Funny moments like the globalization investors' massacre are made funnier by their relative rarity. This "splatstick" is in the grand tradition of Sam Raimi and King's fellow New Zealander Peter Jackson. Like the latter's "Dead Alive" (1992), in which monkey bites produced similar zombies, or "Night of the Lepus" (1972), in which 150-pound rabbits threatened the globe, King's shock-flock-and-awe mixes mayhem with black comedy. Limbs, lips and noses are bitten off, entrails are yanked out. It's a shame nobody reads entrails anymore. There's enough here to fill a year's worth of Entrail-Readers Digest.
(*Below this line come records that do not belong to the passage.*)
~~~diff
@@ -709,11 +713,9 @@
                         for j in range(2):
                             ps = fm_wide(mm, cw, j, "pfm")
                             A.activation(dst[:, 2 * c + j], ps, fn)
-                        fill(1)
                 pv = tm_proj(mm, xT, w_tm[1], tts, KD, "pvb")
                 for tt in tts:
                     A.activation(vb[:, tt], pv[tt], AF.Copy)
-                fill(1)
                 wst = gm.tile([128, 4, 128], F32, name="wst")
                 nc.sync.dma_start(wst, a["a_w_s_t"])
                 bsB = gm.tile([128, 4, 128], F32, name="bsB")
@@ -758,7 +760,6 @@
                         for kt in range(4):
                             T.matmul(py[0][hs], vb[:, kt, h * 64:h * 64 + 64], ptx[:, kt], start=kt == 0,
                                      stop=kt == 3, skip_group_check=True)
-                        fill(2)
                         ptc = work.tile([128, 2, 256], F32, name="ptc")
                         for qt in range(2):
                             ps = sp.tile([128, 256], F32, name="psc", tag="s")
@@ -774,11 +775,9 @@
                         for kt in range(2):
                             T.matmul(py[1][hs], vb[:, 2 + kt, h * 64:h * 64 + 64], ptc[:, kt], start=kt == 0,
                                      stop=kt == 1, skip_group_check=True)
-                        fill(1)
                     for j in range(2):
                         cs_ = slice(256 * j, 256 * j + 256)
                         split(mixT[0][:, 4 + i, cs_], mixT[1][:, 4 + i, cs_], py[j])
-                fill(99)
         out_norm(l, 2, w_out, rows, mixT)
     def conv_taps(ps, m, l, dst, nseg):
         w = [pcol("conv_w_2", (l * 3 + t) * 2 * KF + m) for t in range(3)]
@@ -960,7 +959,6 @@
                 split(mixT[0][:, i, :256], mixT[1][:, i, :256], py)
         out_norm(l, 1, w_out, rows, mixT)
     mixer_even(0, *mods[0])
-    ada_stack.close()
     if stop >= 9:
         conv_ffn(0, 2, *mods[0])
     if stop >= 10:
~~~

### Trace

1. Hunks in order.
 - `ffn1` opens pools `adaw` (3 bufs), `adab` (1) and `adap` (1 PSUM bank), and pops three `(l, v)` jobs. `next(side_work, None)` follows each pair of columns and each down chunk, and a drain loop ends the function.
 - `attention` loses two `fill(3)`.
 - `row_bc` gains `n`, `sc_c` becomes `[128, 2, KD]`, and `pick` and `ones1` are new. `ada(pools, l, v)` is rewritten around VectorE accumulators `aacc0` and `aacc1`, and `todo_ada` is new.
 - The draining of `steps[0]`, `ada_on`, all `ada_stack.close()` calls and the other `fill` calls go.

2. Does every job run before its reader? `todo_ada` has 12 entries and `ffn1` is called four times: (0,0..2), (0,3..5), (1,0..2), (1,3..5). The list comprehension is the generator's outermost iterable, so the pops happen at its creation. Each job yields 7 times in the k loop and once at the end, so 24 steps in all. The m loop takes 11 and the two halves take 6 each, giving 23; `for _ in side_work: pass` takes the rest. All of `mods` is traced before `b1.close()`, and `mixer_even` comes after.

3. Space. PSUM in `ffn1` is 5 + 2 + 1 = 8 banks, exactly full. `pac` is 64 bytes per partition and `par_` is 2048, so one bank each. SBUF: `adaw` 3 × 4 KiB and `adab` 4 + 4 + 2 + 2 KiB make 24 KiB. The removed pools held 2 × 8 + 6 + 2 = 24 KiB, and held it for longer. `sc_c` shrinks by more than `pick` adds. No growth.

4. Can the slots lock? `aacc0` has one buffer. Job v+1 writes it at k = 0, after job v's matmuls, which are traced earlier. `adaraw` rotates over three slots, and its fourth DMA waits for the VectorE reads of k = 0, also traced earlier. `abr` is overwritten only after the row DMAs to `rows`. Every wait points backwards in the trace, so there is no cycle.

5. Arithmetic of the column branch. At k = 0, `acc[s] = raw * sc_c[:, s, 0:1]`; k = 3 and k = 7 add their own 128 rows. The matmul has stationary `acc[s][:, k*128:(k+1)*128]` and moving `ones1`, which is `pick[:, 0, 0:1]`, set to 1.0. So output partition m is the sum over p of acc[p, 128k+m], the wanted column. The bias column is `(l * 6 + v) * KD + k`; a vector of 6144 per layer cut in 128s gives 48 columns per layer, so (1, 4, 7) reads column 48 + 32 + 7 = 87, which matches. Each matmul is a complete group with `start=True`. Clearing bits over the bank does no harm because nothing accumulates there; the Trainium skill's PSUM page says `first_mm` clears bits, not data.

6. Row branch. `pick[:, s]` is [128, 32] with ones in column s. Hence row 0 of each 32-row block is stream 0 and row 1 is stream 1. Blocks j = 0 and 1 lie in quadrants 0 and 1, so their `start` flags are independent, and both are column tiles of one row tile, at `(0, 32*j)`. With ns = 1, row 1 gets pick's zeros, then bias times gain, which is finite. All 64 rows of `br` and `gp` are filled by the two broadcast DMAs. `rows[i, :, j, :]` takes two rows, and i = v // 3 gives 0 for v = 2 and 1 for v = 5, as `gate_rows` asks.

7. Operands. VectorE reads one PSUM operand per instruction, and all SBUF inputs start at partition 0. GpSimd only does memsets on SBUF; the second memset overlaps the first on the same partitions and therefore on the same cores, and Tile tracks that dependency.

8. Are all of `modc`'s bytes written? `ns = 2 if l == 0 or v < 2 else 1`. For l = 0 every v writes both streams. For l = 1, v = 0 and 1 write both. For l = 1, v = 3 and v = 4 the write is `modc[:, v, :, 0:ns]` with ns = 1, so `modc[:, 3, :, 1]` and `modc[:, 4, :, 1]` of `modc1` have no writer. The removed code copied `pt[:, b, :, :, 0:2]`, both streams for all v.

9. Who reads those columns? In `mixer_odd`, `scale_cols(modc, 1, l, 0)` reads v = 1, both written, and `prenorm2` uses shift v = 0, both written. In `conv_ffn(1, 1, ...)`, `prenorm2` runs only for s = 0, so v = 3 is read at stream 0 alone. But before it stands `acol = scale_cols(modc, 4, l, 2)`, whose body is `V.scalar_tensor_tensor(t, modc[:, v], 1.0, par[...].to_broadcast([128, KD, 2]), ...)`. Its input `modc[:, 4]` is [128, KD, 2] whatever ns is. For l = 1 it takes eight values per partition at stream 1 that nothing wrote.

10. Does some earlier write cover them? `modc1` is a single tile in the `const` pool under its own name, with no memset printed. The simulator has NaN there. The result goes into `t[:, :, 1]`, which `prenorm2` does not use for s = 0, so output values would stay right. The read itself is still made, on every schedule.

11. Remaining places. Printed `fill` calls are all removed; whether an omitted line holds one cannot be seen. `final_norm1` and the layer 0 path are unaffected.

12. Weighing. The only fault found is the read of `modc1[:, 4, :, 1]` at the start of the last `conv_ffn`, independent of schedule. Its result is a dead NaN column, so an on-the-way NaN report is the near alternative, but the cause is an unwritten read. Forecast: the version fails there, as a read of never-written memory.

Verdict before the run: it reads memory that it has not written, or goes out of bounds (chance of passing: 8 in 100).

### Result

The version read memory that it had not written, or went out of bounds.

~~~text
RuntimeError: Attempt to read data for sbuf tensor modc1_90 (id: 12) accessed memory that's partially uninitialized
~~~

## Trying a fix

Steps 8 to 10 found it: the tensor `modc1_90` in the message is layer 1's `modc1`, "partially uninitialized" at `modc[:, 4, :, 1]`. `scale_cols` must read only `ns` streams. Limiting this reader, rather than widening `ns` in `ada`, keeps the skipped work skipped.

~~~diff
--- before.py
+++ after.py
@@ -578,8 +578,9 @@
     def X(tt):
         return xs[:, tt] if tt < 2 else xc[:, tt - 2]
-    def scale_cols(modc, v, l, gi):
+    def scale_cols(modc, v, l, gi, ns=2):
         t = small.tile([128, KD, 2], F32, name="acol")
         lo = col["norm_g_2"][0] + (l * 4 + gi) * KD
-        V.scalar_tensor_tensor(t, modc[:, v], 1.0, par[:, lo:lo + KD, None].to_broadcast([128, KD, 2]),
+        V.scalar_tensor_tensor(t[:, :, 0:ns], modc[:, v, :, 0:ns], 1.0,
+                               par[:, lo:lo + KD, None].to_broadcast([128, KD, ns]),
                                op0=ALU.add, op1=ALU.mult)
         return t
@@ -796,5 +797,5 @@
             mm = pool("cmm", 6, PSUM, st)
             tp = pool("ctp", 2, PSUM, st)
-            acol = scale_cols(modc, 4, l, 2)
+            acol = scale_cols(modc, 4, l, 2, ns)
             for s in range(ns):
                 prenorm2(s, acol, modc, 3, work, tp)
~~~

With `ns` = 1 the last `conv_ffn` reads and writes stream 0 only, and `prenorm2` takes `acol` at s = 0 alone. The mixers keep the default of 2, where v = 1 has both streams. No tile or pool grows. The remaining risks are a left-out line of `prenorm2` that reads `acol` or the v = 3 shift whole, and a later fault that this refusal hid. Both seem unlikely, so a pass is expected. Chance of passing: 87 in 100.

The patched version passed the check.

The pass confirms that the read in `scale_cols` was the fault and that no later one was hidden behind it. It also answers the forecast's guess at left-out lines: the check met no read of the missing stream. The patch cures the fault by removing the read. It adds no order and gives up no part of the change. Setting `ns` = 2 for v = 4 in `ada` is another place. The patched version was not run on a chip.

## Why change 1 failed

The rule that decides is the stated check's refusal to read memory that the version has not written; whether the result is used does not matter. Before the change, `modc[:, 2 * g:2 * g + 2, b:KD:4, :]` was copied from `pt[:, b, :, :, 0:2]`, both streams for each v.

Mostly physical (rather than digital) special F/X give "Black Sheep" a nice throwback look to the days when you couldn't simulate evisceration or metamorphosis by just a mouse click. When they pull the wool over Tucker's eyes in his transitioning from man to sheep, it's reminiscent of "American Werewolf in Paris."

No baaa-humbug philosophical pretense here, just ovine mayhem (one wag has dubbed it "The Violence of the Lambs") appealing to fans of "serious" zombie movies and spoofs thereof -- roughly half-way between "Dawn" and "Shaun" of the Dead.

Meister and Mason play it straight and well, but I have a brilliant substitute-casting suggestion for the sequel: Norma and Harry Shearer. Who better to handle sheep than the Shearers? And, though Victoria Kelly's eerie music is excellent here, it's obvious that the second "Sheep" score should be composed by Ewe-2.